[[ EXERCISE MATERIAL open ]]

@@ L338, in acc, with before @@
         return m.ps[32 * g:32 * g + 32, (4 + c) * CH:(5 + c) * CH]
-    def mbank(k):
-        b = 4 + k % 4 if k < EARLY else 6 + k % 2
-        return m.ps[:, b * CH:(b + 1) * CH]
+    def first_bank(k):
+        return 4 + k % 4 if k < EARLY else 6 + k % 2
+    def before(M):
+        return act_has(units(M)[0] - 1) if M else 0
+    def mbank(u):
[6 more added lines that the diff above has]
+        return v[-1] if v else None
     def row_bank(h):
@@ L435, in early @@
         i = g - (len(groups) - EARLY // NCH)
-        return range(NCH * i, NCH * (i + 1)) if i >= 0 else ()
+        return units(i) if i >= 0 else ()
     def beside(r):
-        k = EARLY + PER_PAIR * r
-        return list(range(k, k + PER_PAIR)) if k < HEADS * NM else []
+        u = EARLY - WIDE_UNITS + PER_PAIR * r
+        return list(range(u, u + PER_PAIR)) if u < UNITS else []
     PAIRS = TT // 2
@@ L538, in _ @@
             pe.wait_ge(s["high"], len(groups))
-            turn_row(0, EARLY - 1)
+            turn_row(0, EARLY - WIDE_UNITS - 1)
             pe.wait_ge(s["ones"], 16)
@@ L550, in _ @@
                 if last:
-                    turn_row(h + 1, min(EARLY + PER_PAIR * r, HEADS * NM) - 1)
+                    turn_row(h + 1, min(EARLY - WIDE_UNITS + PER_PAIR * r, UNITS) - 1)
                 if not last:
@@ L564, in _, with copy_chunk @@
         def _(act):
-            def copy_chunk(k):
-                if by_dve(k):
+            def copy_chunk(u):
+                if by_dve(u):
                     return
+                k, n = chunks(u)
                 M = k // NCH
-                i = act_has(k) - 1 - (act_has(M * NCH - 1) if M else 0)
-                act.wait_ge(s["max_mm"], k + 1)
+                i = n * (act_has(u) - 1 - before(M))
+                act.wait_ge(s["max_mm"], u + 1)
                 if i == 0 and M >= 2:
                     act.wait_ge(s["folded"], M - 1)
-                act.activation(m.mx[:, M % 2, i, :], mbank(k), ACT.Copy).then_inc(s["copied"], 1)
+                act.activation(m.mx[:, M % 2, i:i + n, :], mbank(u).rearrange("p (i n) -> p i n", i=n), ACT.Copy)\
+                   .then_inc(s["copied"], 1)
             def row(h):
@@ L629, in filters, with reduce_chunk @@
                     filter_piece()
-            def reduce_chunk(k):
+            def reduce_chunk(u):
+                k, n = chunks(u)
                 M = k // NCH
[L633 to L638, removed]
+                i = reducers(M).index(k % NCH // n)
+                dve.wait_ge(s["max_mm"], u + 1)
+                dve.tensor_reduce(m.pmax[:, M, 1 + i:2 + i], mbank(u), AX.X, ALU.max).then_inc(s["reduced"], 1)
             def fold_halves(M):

[[ EXERCISE MATERIAL closed ]]

- WHAT YOU WILL DO
The data are to be transcribed in full, exactly as given.

- RESPONSE TO THE EXERCISE
@@ L338, in acc, with before @@
         return m.ps[32 * g:32 * g + 32, (4 + c) * CH:(5 + c) * CH]
-    def mbank(k):
-        b = 4 + k % 4 if k < EARLY else 6 + k % 2
-        return m.ps[:, b * CH:(b + 1) * CH]
+    def first_bank(k):
+        return 4 + k % 4 if k < EARLY else 6 + k % 2
+    def before(M):
+        return act_has(units(M)[0] - 1) if M else 0
+    def mbank(u):
[6 more added lines that the diff above has]
+        return v[-1] if v else None
     def row_bank(h):
@@ L435, in early @@
         i = g - (len(groups) - EARLY // NCH)
-        return range(NCH * i, NCH * (i + 1)) if i >= 0 else ()
+        return units(i) if i >= 0 else ()
     def beside(r):
-        k = EARLY + PER_PAIR * r
-        return list(range(k, k + PER_PAIR)) if k < HEADS * NM else []
+        u = EARLY - WIDE_UNITS + PER_PAIR * r
+        return list(range(u, u + PER_PAIR)) if u < UNITS else []
     PAIRS = TT // 2
@@ L538, in _ @@
             pe.wait_ge(s["high"], len(groups))
-            turn_row(0, EARLY - 1)
+            turn_row(0, EARLY - WIDE_UNITS - 1)
             pe.wait_ge(s["ones"], 16)
@@ L550, in _ @@
                 if last:
-                    turn_row(h + 1, min(EARLY + PER_PAIR * r, HEADS * NM) - 1)
+                    turn_row(h + 1, min(EARLY - WIDE_UNITS + PER_PAIR * r, UNITS) - 1)
                 if not last:
@@ L564, in _, with copy_chunk @@
         def _(act):
-            def copy_chunk(k):
-                if by_dve(k):
+            def copy_chunk(u):
+                if by_dve(u):
                     return
+                k, n = chunks(u)
                 M = k // NCH
-                i = act_has(k) - 1 - (act_has(M * NCH - 1) if M else 0)
-                act.wait_ge(s["max_mm"], k + 1)
+                i = n * (act_has(u) - 1 - before(M))
+                act.wait_ge(s["max_mm"], u + 1)
                 if i == 0 and M >= 2:
                     act.wait_ge(s["folded"], M - 1)
-                act.activation(m.mx[:, M % 2, i, :], mbank(k), ACT.Copy).then_inc(s["copied"], 1)
+                act.activation(m.mx[:, M % 2, i:i + n, :], mbank(u).rearrange("p (i n) -> p i n", i=n), ACT.Copy)\
+                   .then_inc(s["copied"], 1)
             def row(h):
@@ L629, in filters, with reduce_chunk @@
                     filter_piece()
-            def reduce_chunk(k):
+            def reduce_chunk(u):
+                k, n = chunks(u)
                 M = k // NCH
[L633 to L638, removed]
+                i = reducers(M).index(k % NCH // n)
+                dve.wait_ge(s["max_mm"], u + 1)
+                dve.tensor_reduce(m.pmax[:, M, 1 + i:2 + i], mbank(u), AX.X, ALU.max).then_inc(s["reduced"], 1)
             def fold_halves(M):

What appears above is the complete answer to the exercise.